Faut-il pour autant chercher à devenir des évaluateurs ou évaluatrices professionnels ? Pas nécessairement. Une autre logique, suggérée par Thomas Delahais, , consiste à se placer dans une posture évaluative. Adopter la posture évaluative, c’est en quelque sorte regarder l’action à travers les yeux d’un·e évaluateur.rice : quel était le problème à résoudre, quelles solutions sont proposées, ont-elles une véritable chance d’avoir un effet, dans quels cas ? Et quelles sont les conséquences effectivement constatées, qu’a-t-on appris de l’action ? Cette casquette, tout le monde peut la porter à un moment donné du projet, avec des apports précieux pour la suite.

Autour de nous

Visiblement, nous sommes loin d’être les seuls à re-découvrir les vertus de l’évaluation dans le secteur de l’innovation publique et des transitions écologiques et sociales.
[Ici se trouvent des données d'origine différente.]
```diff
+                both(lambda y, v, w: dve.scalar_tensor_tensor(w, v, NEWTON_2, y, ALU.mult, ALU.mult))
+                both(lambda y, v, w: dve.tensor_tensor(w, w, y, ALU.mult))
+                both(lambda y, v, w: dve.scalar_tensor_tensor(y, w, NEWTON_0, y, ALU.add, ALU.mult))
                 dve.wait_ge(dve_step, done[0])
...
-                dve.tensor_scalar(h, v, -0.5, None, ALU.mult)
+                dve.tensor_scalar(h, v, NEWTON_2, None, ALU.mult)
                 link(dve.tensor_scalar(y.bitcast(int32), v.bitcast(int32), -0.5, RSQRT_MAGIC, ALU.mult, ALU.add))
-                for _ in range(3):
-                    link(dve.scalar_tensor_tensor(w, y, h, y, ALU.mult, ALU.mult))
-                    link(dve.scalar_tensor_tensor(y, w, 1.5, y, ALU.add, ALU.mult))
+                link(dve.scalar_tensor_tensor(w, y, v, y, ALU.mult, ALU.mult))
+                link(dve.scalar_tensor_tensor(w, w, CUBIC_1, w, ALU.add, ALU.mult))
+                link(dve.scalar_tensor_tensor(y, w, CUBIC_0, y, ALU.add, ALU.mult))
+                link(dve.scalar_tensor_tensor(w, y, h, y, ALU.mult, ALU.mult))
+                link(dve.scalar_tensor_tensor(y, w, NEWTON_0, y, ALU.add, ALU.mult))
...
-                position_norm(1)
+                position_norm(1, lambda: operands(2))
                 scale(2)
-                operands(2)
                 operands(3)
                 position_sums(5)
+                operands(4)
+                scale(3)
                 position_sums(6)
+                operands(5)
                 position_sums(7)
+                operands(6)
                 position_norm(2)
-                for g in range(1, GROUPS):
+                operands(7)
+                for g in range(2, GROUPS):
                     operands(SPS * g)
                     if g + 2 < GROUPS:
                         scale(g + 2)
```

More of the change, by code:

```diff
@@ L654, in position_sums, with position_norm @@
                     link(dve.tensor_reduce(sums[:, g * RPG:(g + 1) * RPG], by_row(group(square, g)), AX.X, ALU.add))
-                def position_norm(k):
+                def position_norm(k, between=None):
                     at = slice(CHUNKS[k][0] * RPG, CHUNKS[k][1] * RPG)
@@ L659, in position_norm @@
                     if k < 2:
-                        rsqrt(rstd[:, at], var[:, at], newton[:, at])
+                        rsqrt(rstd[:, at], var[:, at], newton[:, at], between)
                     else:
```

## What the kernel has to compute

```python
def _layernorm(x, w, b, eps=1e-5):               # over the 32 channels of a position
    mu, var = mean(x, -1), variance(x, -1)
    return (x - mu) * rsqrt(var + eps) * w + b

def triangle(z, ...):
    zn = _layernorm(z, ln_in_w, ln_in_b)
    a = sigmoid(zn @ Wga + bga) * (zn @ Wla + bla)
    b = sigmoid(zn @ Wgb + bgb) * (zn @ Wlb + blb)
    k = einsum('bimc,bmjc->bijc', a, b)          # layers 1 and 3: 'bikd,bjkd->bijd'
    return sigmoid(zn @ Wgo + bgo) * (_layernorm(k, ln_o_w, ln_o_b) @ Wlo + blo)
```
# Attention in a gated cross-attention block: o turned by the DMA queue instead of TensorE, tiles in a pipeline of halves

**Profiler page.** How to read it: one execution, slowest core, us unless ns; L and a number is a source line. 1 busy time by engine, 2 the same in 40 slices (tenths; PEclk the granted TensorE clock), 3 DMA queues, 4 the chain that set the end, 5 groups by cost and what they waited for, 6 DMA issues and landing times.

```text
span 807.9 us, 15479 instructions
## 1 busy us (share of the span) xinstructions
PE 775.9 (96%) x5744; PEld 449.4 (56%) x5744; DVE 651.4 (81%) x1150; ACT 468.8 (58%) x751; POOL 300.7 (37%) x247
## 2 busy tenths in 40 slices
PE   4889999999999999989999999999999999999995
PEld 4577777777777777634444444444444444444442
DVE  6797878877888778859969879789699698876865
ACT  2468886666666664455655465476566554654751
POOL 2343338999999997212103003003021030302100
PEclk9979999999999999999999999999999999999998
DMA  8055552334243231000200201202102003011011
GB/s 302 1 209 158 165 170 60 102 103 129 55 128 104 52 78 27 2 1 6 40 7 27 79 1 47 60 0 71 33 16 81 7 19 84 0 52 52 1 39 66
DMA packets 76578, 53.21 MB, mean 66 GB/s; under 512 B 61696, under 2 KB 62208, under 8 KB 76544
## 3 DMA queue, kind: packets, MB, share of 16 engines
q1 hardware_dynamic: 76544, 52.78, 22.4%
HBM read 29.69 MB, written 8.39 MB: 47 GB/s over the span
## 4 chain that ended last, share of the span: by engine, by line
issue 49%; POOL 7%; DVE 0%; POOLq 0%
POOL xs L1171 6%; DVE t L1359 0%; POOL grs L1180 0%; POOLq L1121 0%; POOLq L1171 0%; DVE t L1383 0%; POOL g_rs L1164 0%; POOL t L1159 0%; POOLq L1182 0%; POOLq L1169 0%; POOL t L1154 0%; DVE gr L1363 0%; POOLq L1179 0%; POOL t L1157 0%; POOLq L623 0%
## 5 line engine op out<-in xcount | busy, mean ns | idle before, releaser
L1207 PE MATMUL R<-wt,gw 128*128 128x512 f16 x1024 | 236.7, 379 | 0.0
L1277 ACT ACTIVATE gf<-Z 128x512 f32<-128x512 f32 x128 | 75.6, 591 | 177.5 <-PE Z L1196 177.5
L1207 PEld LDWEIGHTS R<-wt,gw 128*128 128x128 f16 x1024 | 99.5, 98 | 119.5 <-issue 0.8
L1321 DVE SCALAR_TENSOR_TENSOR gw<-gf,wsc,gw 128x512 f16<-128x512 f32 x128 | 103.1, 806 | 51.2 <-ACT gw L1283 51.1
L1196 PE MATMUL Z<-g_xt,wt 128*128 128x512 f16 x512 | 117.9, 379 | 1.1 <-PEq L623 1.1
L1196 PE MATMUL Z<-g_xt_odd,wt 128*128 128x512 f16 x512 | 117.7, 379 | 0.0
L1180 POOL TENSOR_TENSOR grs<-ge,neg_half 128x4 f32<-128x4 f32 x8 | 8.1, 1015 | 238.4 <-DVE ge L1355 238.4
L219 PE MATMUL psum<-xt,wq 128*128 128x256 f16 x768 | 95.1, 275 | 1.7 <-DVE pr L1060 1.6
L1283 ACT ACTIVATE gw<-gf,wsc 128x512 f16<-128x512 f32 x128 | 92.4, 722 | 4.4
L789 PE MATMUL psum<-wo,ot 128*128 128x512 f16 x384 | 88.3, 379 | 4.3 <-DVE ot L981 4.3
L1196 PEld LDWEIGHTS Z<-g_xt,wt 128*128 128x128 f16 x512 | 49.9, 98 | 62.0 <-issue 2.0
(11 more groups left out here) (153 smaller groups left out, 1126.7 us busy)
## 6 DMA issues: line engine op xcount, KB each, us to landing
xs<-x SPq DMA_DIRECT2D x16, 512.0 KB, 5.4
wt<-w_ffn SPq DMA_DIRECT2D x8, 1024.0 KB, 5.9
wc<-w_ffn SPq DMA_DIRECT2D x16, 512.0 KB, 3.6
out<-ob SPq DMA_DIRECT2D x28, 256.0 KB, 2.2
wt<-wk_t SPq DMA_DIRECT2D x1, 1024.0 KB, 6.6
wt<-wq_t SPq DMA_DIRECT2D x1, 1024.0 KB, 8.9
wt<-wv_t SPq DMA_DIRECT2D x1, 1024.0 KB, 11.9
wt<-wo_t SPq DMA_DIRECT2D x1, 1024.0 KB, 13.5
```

Dans le cadre de son projet stratégique à 2024, le TiLab s’est adjoint les compétences de l’agence Phare pour intégrer une démarche d’évaluation; la DITP organise une matinée durant laquelle elle va capitaliser sur les évaluations de plusieurs de ses programmes d’innovation; nos amis de la Fabrique des transitions s’inscrive eux-aussi, avec tout leur réseau, dans une démarche d’évaluation; la Fondation de France questionne ses stratégies d’évaluation dans le cadre du programme expérimental « Inventer Demain »… Formulons le souhait qu’un ré-enchantement de l’évaluation, productrice de sens et de progrès social, irrigue toute la sphère de l’innovation publique ! N’hésitez pas à revenir vers nous, si vous aussi vous avez trouvé de bonnes raisons de (re)découvrir l’évaluation …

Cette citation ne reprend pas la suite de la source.